Not on display
- Keith Arnatt 1930–2008
- Photograph, gelatin silver print on paper
- Image: 605 × 665 mm
- Transferred from Tate Archive 2010
Portrait of the artist as a shadow of his former self 1969–72 uses the cast shadow to question accepted limits of photographic veracity, while also offering a portrayal of the disappeared or absent artist and the trace that he might leave behind. Arnatt has commented: ‘I was beginning to become aware of the unreliability of photographic evidence and began to play with that feature. I felt that what a photograph could not tell or show might be just as significant as what it could.’ (Quoted in John Roberts, The Impossible Document: Photography and Conceptual Art in Britain 1966–1976, London 1997, p.47.) For this work, Arnatt stood on the pavement at the door to the Newport College Art department while a colleague drew a chalk line around the shadow he cast on the pavement and the wall behind. The silhouette was filled in with semi-transparent grey-brown paint and the scene was photographed. The resulting image depicts the fixed outline delineation of the artist’s shadow appearing as if a distorted figure is standing on the pavement. It is pictured as an image of a shadow among other, real shadows, revealing the trace of a now absent figure, fixing in time that which is ephemeral and fleeting. As he explained in a 1972 letter to the art critic Barbara Reise: ‘It is, of course, the title that interests me. How can one have a shadow of one’s former self? The date of the title explains this.’ (Keith Arnatt, letter to Barbara Reise, 1972, Tate Archive TGA 7188.8.131.52.) The dating of the photograph indicates that the photograph was taken in 1969 and titled in 1972.
A number of different versions of the work exist, both in black and white (as here) or colour, printed to different sizes and with different crops. One such colour variant is Portrait of the Artist as a Shadow of his Former Self 1969–72, printed 2000 (Tate T07647). Additionally, the work could have been shown as a sequence of four photographs – ‘one large … and three smaller indicating how it was carried out’, as he explained in the letter to Reise (Ibid.). This provides a characteristic example of his sometimes open-ended approach to the layout and presentation of individual work by different means and according to different contexts.

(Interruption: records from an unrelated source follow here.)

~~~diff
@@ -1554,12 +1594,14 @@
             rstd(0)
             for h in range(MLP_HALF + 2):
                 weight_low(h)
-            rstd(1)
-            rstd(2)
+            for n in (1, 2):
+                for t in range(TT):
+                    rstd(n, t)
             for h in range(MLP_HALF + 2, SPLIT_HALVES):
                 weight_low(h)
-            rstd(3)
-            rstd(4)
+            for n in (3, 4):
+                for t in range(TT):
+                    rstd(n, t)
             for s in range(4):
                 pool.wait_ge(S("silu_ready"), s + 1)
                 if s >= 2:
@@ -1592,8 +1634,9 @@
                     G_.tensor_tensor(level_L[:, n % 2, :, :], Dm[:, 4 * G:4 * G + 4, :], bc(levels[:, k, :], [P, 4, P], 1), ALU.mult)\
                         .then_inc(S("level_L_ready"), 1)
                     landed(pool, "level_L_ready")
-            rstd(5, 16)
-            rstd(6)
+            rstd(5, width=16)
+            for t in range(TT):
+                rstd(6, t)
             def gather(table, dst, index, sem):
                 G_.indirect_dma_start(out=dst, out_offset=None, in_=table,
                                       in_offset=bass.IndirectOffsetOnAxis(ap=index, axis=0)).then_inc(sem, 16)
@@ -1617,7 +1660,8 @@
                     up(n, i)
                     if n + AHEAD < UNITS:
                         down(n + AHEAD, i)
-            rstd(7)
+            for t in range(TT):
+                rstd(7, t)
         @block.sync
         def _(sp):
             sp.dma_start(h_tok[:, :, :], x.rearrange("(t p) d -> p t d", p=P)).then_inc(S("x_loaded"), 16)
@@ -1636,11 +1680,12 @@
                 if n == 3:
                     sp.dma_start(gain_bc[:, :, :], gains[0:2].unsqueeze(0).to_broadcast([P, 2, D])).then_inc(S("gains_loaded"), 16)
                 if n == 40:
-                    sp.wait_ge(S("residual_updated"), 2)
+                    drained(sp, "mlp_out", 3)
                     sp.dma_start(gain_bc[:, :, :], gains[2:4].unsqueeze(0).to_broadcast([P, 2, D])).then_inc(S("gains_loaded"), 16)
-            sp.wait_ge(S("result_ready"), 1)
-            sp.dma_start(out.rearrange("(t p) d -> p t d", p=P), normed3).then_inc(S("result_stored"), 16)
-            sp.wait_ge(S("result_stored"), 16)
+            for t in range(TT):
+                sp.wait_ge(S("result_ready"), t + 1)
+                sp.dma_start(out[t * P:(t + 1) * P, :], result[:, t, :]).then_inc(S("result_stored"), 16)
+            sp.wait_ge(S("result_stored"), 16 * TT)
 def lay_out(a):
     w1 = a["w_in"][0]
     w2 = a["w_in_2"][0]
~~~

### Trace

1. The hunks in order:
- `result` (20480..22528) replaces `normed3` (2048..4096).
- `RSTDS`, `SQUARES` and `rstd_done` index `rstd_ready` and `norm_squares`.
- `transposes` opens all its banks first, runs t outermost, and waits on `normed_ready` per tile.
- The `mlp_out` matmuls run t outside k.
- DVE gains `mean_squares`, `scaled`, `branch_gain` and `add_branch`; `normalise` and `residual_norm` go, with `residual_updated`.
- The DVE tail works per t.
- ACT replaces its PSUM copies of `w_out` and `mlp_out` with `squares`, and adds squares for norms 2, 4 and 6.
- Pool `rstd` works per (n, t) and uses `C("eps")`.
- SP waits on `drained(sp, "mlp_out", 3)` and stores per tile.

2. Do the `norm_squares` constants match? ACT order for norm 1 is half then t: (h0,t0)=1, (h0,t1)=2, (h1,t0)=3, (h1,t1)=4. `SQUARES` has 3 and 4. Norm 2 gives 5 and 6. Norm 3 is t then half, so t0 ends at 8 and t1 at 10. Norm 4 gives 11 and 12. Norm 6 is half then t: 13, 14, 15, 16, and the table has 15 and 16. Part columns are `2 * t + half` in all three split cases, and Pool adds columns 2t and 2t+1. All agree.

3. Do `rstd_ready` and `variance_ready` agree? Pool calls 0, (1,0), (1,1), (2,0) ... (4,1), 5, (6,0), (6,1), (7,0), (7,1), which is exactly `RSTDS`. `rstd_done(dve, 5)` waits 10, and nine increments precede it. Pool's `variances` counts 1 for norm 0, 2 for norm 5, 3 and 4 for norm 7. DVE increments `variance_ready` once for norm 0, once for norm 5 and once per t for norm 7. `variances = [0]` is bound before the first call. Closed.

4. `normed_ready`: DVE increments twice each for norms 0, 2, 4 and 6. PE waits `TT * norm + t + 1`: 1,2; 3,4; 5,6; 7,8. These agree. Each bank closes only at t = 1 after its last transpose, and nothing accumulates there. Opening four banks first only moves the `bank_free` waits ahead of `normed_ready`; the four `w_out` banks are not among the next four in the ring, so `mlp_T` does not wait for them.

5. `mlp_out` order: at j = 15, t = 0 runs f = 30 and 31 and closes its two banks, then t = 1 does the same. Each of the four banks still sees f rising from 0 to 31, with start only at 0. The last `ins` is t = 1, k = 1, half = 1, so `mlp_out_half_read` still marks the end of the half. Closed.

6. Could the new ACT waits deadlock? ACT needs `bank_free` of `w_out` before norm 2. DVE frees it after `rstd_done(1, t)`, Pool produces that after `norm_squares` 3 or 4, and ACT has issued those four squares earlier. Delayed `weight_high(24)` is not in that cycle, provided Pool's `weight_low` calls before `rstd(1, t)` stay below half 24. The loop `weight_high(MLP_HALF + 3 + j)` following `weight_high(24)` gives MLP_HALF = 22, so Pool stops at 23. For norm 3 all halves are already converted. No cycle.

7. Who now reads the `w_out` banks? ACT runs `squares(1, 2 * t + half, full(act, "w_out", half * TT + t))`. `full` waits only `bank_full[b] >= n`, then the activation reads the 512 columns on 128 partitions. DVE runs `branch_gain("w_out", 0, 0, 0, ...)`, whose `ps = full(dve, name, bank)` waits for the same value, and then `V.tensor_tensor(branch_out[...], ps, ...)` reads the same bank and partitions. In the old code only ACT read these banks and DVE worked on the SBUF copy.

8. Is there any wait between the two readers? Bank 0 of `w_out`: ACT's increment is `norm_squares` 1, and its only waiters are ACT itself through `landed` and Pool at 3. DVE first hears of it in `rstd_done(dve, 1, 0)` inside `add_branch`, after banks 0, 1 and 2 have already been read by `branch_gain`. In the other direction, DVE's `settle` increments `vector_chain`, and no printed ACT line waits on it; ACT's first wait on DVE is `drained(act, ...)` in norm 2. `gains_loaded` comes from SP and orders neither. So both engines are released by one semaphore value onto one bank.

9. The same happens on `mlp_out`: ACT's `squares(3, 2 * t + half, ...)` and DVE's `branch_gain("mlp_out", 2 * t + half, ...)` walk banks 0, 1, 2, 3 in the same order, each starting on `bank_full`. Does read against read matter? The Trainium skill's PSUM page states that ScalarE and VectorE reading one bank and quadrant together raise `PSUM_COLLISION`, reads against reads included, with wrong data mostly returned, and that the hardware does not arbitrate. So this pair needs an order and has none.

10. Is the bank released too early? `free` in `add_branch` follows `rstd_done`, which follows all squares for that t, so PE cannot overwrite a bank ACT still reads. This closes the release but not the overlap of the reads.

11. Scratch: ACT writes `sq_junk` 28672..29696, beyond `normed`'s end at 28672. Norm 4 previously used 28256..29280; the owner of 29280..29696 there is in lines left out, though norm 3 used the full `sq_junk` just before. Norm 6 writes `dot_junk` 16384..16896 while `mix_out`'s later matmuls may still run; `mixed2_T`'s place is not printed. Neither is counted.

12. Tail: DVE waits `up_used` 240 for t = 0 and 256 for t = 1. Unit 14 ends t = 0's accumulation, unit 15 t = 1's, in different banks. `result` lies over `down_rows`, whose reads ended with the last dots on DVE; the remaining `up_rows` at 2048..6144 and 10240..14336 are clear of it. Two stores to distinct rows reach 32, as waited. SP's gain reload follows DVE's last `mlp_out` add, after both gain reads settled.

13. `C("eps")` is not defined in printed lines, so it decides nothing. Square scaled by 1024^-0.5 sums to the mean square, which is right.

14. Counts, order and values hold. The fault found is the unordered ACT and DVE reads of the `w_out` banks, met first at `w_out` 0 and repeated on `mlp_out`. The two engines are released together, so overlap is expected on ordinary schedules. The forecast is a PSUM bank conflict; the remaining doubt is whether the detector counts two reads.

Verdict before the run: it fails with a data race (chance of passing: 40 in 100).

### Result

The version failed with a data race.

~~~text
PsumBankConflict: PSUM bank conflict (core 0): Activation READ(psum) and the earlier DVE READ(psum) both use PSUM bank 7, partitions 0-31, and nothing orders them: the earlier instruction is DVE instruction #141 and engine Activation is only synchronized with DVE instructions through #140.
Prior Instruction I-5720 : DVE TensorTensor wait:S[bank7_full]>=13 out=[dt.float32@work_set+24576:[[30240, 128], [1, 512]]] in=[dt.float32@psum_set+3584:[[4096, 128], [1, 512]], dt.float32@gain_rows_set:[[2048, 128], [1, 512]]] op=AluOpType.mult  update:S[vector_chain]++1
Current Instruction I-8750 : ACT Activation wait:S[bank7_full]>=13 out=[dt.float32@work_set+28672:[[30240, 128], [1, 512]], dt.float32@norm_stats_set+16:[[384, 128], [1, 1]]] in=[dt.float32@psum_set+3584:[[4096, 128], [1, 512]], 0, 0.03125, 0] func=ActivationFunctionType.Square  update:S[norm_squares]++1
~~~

This is one of a number of existing materials that were proposed by Keith Arnatt at the time of his participation in Seven Exhibitions at the Tate Gallery, London, in 1972. Other works that were exhibited alongside it included Invisible Hole Revealed by the Shadow of the Artist 1968 (Tate P13145), Art as an Act of Retraction 1971 (Tate P13140), Art as an Act of Omission 1971 (Tate P13144), I Have Decided to Go to the Tate Gallery next Friday 1971 (Tate P13142, exhibited with the title Tate Work), Rejected Proposal for the Peter Stuyvesant ‘City Sculpture Project’ (For Cardiff City) 1972 (Tate P13141), Self-Burial (Television Interference Project) 1969 (Tate T01747, exhibited with the title The Disappearance of the Artist), 2448000–0000000 1969/1972 (described as ‘an “exhibition” of the duration of the exhibition by the following means: a digital count-down system will count down the duration of the exhibition in seconds’), Type-Token 1970, Art and Egocentricity – a perlocutionary act? 1971 and Tate Gallery Staff Exhibition 1972. The content of the exhibition changed during its run. Because of widespread power-cuts at the start of the exhibition, 2448000–0000000 was initially replaced by Tate Gallery Staff Exhibition, though this – a presentation of the staff cards of all employees of the gallery – was removed after three days and it is thought that 2448000–0000000 was activated on the seventh day of the exhibition. In their range, the works brought together as Arnatt’s presentation for Seven Exhibitions illustrate the move in his work from the making of situational sculptures to a documentation of actions that question – through a linking of philosophical text with image – the status of art and the role and identity of the artist, whom Arnatt shows to be in different states of disappearance. This work was transferred from the Tate Gallery Archive in 2010.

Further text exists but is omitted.